Citigroup & Morgan Stanley Continue Building Their Brokerage
Monday, January 12, 2009PAUL KANGAS: Citigroup and Morgan Stanley appear to be inching closer to a deal to combine their brokerage units. Morgan Stanley would reportedly pay Citigroup between $2 billion and $3 billion for a 51 percent stake in a joint venture. Morgan would then have the option to buy the rest of Citi's Smith Barney division over the next three to five years. But as Erika Miller reports, analysts aren't sure it would make long-term strategic sense for Morgan Stanley or Citi.
ERIKA MILLER, NIGHTLY BUSINESS REPORT CORRESPONDENT: Here's a riddle: what does club soda have to do with Morgan Stanley's possible stake in Smith Barney? For the answer, ask Brad Hintz at Sanford Bernstein.
BRAD HINTZ, BROKERAGE ANALYST, SANFORD C. BERNSTEIN: I have an example of an old Morgan Stanley. At one point, they had club soda that they offered in the United Kingdom. And so the question I have to Morgan Stanley is do you know what you want to be when you grow up?
MILLER: Hintz owns Morgan shares and his firm has done business with Morgan over the past year. Like many industry experts, Hintz is not exactly sure what's motivating Morgan Stanley's apparent desire to control Smith Barney. Is it merely an opportunity that's too good to pass up? Or does Morgan want to evolve into more of a retail brokerage house? If it's the latter, Hintz believes a joint venture could prove profitable.
HINTZ: This is a great opportunity for Morgan Stanley to gain scale in retail. And the retail brokerage business, you are more profitable the larger you are and over time, everyone has tried to become Merrill Lynch. This is an opportunity for Morgan Stanley to leapfrog everybody and get to that same level as Merrill Lynch.
MILLER: Plenty of financial firms besides Citigroup are in desperate need of capital. However, S&P analyst Stuart Plesser predicts most other major banks will be able to avoid asset sales.

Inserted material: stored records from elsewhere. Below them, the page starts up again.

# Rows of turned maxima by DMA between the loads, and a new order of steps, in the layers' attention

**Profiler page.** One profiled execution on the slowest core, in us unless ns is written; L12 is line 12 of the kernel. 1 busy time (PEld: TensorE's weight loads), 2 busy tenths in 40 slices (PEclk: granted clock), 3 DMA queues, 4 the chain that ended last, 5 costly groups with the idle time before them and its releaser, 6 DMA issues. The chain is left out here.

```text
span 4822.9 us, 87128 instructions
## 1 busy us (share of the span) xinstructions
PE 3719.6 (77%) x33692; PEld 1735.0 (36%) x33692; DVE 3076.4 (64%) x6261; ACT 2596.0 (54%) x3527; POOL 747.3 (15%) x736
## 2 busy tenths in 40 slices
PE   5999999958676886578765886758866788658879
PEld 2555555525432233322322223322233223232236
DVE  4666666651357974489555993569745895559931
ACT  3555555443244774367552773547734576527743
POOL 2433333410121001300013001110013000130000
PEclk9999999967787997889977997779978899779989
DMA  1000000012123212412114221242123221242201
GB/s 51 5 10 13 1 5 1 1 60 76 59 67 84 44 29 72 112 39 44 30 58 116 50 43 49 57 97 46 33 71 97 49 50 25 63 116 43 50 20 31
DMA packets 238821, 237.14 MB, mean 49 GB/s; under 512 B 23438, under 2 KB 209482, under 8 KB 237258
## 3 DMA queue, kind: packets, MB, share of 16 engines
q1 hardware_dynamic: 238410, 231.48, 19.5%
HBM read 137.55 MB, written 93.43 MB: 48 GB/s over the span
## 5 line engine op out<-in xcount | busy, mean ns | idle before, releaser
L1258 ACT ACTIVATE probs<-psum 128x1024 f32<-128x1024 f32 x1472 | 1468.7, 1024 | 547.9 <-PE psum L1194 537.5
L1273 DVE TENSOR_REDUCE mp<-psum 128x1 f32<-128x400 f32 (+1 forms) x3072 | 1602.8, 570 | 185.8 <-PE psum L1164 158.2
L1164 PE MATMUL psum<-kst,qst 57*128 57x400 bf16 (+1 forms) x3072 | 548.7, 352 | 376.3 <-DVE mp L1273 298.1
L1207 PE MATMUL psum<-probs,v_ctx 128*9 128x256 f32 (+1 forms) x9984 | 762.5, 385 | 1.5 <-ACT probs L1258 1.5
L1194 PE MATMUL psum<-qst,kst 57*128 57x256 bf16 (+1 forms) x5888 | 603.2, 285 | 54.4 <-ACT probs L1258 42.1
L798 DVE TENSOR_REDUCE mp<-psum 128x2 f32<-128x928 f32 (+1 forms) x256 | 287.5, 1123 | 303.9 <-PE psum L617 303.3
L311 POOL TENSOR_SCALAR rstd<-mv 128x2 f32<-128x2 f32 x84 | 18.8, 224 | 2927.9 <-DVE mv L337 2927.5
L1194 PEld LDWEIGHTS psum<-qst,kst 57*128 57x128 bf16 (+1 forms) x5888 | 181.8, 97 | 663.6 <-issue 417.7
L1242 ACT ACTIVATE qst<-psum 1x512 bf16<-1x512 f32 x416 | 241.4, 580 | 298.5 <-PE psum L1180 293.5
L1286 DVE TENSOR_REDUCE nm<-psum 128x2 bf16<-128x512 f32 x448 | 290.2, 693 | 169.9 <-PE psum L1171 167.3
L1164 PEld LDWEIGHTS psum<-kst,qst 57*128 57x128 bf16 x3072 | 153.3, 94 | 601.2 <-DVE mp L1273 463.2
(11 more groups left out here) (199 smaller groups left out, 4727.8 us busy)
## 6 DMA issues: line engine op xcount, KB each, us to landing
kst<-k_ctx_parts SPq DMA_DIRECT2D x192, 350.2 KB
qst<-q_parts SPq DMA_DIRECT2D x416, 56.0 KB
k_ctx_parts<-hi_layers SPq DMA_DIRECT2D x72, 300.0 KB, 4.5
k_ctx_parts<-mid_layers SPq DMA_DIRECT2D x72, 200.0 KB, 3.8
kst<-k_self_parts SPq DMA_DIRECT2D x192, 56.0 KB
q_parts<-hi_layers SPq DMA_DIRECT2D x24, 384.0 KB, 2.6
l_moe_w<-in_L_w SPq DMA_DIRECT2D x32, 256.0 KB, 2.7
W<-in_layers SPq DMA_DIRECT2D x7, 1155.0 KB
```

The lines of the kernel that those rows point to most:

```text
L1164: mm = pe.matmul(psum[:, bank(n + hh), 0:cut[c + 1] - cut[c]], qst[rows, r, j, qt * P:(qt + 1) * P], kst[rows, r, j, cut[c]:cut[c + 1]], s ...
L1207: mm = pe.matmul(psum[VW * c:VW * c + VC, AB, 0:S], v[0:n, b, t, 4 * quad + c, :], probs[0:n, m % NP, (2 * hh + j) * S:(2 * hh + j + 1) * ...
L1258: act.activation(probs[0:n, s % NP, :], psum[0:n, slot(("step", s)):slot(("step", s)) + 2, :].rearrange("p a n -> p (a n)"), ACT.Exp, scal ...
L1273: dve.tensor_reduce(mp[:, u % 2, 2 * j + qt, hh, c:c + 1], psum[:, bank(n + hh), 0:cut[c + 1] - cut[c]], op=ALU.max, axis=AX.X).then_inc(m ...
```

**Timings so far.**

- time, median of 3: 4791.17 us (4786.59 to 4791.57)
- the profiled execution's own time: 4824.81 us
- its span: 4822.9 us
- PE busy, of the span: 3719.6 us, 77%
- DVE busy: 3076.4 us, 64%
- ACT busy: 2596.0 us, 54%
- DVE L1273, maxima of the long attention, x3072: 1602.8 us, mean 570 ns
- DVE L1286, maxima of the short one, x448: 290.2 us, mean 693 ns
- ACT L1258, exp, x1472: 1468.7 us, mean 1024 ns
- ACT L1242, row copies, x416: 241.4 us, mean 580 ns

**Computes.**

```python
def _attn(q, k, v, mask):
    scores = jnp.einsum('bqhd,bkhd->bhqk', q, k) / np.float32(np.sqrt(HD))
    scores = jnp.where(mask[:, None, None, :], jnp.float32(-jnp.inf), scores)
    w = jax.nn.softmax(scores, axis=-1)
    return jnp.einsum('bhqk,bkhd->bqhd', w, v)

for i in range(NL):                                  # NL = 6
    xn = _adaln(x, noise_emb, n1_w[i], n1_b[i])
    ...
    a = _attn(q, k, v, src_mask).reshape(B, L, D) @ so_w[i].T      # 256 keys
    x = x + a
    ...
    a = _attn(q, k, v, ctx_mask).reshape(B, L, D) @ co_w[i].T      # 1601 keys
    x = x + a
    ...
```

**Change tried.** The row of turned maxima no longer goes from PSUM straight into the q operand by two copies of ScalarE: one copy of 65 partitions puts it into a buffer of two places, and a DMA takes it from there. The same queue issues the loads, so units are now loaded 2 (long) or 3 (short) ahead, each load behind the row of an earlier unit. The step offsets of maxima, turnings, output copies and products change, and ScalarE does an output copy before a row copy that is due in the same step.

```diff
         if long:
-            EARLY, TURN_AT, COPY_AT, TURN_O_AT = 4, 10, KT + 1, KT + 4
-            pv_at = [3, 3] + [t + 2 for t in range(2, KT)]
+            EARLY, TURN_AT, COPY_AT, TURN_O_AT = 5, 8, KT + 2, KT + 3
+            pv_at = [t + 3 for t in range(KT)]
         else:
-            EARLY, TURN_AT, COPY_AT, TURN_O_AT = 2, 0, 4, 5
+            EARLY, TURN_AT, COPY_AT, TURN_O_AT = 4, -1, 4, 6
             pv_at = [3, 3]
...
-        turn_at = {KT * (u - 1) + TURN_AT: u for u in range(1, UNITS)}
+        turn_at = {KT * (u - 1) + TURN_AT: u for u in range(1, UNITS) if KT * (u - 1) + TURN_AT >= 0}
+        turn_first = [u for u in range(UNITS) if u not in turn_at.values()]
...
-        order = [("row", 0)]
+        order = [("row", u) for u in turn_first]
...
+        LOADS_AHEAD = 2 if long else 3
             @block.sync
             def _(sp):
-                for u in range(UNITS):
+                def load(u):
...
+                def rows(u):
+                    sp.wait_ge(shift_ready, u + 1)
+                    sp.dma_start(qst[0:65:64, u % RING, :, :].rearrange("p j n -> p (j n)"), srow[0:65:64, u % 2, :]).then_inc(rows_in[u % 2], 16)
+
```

STUART PLESSER, BROKERAGE ANALYST, STANDARD & POOR'S: I think that you really have to look at the situation bank by bank. I think that the banks that have low capital levels at this point in the game will likely either A, need to cut their dividends further and/or raise equity capital further down the line.
MILLER: But for the most troubled companies like Citigroup, Plesser says even asset sales might not be enough to avoid government help.
PLESSER: I'm not fully convinced that the government won't have to come back in and inject more capital to the company somewhere down the road.
MILLER: If it happens, analysts say a Citigroup-Morgan Stanley deal would likely encourage more consolidation in the financial sector. That they say, would ultimately be positive for the industry by squeezing out the weakest players. Erika Miller, NIGHTLY BUSINESS REPORT, New York.